* [DIRECTIONS] The answer should consist of each line below that contains the word "psum".

* [AVAILABLE DATA]
----------------

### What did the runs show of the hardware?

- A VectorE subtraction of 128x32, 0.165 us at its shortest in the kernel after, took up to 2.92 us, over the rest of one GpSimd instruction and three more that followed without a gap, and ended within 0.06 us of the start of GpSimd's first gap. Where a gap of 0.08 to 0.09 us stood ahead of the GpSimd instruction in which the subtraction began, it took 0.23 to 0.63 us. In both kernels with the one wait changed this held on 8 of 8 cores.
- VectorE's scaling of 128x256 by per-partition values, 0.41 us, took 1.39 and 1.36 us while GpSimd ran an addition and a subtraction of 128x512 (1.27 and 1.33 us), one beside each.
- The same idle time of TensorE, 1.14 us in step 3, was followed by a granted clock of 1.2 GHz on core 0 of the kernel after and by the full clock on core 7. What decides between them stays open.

----------------

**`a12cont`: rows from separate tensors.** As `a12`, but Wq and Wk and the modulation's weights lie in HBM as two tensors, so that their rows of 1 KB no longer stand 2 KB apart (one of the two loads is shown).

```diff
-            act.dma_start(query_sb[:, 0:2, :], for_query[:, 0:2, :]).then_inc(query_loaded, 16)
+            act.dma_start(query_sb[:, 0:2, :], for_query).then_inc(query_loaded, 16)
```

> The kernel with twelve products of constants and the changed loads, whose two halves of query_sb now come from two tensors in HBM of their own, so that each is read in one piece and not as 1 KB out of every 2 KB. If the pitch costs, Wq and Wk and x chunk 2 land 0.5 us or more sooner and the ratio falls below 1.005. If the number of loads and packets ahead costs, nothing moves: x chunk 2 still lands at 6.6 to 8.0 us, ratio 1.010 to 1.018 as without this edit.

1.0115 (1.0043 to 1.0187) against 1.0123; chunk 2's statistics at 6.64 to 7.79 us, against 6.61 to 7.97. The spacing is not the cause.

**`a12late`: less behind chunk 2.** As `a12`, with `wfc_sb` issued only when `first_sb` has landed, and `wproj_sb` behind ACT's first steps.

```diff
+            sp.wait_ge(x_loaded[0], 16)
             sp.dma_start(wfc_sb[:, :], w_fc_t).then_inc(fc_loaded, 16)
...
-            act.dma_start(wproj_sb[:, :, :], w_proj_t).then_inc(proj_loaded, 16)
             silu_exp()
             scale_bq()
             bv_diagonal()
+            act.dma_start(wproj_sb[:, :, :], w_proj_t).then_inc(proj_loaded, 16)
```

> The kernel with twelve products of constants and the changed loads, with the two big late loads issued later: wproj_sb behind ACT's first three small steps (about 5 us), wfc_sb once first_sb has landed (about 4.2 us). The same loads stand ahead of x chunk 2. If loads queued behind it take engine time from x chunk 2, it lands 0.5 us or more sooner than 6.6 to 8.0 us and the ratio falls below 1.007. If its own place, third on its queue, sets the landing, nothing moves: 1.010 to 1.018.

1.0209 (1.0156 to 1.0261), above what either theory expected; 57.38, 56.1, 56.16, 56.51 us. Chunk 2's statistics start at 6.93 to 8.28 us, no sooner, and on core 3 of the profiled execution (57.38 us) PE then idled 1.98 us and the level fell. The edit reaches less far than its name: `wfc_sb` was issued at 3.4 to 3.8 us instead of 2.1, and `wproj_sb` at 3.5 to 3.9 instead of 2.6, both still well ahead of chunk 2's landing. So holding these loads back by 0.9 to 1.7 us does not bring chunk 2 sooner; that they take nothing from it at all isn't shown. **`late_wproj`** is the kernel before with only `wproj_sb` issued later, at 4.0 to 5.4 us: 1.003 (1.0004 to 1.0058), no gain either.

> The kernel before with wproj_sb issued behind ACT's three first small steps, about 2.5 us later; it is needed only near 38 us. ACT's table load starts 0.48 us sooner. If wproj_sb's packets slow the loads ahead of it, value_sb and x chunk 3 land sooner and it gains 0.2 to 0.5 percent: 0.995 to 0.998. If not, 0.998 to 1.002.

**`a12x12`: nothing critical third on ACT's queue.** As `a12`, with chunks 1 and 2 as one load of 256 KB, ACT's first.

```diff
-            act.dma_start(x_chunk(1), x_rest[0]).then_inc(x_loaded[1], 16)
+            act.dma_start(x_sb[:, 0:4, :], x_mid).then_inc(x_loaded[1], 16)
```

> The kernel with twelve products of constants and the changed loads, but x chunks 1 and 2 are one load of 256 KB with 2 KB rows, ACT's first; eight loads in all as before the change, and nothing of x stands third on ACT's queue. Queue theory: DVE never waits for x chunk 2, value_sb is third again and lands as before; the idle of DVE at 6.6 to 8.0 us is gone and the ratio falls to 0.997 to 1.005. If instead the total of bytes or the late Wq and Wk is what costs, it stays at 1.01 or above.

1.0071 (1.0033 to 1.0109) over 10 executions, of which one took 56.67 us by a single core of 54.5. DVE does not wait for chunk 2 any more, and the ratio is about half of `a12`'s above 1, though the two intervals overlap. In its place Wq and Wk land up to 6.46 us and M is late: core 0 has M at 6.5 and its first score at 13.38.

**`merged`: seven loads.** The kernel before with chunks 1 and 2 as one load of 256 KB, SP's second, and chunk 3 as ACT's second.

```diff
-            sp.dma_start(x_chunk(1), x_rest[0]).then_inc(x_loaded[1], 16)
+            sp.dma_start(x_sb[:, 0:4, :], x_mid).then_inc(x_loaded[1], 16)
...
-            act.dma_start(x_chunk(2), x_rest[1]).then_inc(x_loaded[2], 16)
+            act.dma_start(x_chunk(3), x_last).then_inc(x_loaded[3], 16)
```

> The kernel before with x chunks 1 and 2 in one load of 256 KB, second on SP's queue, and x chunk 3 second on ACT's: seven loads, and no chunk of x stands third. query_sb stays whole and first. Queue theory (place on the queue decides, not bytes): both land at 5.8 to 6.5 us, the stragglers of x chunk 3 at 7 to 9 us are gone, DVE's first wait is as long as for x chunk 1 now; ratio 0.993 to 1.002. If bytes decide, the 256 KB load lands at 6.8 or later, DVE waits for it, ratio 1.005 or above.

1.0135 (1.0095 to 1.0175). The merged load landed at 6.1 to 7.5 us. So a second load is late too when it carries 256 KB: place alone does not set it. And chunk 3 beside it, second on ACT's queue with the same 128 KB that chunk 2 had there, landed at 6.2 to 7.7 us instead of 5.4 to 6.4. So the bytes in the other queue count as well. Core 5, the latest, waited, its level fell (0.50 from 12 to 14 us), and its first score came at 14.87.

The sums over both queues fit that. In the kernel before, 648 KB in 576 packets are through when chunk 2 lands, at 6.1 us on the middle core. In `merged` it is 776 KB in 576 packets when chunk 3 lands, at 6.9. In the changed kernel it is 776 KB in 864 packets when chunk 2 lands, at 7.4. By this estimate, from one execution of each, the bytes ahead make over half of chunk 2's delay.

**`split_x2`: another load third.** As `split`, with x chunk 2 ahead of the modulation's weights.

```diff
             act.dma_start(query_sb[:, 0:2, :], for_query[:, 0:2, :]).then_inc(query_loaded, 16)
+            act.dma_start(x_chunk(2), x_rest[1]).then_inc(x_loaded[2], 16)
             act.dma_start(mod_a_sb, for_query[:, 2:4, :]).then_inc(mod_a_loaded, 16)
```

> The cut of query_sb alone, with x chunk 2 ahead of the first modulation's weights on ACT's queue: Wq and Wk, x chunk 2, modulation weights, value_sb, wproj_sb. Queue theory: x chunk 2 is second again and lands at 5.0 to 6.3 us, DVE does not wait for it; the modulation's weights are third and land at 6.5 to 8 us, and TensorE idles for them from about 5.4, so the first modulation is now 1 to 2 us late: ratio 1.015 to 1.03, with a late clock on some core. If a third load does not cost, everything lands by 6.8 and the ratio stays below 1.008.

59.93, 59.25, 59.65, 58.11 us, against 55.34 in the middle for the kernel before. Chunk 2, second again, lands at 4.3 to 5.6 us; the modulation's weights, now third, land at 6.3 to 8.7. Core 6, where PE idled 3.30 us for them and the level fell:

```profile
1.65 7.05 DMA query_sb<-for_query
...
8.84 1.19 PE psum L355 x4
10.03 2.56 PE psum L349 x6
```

----------------

* [ANSWER TO THIS PROBLEM]
8.84 1.19 PE psum L355 x4
10.03 2.56 PE psum L349 x6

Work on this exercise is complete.